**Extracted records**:
━━━━━━━━━━━━━━━━

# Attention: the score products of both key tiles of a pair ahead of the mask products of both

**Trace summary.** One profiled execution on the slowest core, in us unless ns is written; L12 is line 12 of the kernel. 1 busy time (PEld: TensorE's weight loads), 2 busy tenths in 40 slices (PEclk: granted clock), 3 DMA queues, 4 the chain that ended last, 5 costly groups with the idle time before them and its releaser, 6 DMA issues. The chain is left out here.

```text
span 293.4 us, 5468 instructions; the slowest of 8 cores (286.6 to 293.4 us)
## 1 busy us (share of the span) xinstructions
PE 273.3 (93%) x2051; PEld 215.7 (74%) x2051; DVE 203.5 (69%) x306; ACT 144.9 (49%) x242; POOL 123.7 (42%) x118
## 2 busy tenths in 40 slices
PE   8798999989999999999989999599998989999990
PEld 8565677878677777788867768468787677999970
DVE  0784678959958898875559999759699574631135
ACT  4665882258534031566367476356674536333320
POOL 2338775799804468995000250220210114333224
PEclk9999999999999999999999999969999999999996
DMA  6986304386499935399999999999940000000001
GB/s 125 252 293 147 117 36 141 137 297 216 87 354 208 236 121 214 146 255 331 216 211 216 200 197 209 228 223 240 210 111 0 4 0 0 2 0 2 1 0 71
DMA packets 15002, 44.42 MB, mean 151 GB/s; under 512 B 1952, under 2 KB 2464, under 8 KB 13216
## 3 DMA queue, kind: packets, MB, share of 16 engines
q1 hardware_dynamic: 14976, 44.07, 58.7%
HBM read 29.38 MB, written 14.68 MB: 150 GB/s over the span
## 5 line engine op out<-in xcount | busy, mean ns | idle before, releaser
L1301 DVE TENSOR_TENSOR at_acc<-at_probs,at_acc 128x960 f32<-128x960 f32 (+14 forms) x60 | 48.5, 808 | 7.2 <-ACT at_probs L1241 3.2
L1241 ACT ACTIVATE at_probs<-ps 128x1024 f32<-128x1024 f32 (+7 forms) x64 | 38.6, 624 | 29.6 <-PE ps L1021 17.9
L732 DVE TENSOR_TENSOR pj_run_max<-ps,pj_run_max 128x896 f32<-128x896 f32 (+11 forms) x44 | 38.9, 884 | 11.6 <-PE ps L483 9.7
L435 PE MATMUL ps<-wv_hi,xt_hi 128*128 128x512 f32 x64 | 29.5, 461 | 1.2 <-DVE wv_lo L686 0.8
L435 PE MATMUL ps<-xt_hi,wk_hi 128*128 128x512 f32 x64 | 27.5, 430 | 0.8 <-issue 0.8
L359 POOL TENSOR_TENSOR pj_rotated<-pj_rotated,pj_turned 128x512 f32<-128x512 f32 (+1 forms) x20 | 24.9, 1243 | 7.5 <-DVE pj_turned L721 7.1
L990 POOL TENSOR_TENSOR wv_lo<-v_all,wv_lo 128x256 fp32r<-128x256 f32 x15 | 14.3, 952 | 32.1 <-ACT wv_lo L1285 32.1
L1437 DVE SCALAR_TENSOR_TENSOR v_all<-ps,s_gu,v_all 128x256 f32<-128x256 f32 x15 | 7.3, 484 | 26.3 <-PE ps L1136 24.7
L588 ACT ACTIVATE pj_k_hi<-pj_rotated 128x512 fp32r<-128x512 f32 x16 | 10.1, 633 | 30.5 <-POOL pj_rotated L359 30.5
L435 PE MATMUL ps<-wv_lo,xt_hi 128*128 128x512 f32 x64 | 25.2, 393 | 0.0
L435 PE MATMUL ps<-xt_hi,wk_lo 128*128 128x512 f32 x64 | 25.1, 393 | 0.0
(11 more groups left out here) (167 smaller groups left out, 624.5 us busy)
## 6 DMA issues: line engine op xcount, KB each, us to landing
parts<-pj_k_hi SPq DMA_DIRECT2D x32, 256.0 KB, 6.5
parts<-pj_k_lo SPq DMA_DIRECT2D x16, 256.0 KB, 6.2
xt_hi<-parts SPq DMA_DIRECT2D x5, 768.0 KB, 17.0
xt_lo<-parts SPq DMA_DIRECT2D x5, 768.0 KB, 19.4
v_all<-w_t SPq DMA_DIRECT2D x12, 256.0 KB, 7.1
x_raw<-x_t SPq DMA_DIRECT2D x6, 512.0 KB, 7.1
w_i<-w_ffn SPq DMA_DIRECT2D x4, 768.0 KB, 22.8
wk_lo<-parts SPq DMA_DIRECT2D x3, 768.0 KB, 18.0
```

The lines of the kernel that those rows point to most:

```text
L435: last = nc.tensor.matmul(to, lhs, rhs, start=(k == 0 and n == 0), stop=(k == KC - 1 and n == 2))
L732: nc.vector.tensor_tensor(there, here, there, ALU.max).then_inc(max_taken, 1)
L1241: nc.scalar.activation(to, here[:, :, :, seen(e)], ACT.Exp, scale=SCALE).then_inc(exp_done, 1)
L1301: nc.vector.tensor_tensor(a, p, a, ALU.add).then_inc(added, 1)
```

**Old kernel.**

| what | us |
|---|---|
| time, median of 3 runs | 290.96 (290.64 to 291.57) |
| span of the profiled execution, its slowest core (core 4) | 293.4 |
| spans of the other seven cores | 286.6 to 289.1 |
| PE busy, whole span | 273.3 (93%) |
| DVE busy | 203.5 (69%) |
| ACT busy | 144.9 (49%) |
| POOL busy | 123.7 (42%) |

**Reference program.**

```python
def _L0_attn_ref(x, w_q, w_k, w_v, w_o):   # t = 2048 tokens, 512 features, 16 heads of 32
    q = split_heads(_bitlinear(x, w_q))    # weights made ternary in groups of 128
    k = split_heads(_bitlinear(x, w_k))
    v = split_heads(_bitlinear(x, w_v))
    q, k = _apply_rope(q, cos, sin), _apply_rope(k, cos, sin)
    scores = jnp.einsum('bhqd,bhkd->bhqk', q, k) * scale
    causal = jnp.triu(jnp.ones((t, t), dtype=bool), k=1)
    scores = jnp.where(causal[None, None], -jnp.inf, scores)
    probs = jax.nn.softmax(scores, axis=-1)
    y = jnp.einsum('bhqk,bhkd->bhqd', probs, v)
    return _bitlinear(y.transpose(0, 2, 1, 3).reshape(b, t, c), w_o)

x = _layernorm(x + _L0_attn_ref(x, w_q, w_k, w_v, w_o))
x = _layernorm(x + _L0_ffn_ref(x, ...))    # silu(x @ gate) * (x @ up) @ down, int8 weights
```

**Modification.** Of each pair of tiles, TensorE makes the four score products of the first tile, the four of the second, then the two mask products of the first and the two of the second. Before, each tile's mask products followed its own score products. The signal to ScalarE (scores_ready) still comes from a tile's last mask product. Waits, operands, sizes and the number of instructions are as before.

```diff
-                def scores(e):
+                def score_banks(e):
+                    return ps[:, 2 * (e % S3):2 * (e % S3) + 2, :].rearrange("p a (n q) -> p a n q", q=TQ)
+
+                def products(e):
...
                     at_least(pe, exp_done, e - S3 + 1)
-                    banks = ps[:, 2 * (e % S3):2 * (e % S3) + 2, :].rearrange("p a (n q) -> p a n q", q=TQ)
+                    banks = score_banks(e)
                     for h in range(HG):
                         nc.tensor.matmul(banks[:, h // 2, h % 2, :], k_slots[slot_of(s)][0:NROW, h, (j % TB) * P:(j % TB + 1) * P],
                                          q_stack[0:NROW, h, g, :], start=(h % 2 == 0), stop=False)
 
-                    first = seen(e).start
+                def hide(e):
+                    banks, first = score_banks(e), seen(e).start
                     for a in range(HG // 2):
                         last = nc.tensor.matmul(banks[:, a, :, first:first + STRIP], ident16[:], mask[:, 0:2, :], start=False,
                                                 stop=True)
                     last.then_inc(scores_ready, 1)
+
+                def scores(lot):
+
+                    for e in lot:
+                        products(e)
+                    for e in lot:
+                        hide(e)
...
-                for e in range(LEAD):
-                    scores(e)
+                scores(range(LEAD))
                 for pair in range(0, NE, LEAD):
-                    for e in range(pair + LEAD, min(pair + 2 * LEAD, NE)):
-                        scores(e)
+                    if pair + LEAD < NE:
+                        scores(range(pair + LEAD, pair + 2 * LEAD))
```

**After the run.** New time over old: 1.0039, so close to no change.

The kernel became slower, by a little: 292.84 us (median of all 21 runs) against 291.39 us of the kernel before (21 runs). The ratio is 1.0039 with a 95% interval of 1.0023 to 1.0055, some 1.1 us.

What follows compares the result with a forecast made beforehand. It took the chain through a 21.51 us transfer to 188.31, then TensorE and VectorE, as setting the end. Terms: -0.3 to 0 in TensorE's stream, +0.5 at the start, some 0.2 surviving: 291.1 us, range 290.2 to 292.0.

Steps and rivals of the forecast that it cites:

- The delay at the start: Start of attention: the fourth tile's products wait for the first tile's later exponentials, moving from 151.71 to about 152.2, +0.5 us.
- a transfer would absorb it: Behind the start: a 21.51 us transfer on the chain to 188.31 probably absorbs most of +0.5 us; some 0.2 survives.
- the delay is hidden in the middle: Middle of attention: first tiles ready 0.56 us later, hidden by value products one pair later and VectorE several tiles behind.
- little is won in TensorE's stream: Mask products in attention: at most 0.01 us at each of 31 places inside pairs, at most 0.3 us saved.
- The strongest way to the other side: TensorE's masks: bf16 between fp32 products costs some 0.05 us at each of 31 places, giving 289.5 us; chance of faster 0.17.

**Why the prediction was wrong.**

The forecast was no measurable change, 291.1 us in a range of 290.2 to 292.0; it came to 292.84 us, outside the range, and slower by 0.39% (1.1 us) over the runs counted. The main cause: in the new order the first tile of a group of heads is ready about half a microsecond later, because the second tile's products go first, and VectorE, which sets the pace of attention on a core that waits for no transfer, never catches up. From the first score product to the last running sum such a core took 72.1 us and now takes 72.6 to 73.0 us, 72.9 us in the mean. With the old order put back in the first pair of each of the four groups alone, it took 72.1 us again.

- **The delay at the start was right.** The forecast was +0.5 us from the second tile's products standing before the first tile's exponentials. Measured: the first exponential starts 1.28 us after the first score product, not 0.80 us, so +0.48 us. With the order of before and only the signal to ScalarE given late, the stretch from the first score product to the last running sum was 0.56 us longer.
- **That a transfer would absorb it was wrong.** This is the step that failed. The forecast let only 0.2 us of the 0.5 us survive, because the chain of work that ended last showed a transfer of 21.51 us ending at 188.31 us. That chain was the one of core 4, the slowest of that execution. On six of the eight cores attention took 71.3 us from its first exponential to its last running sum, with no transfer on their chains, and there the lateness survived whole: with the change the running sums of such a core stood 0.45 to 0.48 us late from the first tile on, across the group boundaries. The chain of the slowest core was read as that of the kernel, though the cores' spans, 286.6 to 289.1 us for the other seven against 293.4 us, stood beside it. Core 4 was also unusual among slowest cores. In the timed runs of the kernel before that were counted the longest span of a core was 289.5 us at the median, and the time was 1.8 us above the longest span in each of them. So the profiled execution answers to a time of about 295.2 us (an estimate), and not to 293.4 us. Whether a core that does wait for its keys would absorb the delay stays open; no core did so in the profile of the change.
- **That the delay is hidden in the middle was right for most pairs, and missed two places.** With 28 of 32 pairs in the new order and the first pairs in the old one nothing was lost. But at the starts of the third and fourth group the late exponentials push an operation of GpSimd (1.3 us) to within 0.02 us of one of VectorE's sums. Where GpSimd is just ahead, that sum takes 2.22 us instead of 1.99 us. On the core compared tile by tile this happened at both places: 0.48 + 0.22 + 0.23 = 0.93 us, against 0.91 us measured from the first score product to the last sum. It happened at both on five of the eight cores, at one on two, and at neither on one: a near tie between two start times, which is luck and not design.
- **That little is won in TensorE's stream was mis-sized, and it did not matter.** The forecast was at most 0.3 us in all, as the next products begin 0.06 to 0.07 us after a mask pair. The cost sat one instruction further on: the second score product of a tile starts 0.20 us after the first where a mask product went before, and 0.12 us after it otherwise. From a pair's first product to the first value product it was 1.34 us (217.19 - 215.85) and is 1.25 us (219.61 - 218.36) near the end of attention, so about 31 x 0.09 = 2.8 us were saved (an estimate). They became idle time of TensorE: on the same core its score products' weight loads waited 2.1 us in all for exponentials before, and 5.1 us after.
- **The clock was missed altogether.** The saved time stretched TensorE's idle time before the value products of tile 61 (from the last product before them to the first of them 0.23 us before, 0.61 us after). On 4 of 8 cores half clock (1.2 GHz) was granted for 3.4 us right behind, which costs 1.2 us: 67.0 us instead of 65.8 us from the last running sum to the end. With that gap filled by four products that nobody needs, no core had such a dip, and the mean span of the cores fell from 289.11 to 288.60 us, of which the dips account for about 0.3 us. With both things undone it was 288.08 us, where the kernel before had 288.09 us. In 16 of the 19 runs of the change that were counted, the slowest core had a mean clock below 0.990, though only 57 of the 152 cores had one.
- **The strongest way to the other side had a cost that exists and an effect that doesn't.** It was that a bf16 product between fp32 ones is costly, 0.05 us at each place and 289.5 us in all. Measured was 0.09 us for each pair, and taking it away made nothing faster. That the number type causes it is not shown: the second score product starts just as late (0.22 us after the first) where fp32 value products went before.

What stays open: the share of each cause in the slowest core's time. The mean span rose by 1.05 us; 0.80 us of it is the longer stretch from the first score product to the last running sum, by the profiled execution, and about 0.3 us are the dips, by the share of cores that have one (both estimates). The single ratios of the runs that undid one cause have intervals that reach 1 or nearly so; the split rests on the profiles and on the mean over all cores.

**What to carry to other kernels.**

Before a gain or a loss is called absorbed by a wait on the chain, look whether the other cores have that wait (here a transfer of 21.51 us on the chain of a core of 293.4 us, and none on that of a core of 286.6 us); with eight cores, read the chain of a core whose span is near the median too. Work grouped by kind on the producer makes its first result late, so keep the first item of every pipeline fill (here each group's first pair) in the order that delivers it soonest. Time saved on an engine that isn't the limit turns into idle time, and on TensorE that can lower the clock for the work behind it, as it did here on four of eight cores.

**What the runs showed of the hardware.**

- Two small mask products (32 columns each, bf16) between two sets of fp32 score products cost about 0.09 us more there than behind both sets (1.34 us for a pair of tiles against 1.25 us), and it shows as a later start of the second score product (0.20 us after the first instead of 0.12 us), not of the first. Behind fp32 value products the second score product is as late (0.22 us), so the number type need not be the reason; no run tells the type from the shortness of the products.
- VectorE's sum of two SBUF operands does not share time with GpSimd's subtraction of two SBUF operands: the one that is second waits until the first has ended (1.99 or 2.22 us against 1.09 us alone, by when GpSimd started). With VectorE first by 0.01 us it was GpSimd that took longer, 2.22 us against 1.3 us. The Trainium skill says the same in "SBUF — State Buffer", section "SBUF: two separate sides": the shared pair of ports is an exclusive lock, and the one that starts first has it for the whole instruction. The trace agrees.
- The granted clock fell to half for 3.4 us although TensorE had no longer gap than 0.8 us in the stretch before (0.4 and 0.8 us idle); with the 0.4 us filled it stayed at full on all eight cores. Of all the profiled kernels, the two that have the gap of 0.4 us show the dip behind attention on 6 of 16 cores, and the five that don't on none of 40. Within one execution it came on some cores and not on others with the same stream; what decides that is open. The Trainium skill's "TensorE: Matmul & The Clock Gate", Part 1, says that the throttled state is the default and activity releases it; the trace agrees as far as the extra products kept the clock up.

━━━━━━━━━━━━━━━━

**PROMPT**:
Look through the data and gather every line with the string "ACTIVATE" in it.

**THE ANSWER**:
L1241 ACT ACTIVATE at_probs<-ps 128x1024 f32<-128x1024 f32 (+7 forms) x64 | 38.6, 624 | 29.6 <-PE ps L1021 17.9
L588 ACT ACTIVATE pj_k_hi<-pj_rotated 128x512 fp32r<-128x512 f32 x16 | 10.1, 633 | 30.5 <-POOL pj_rotated L359 30.5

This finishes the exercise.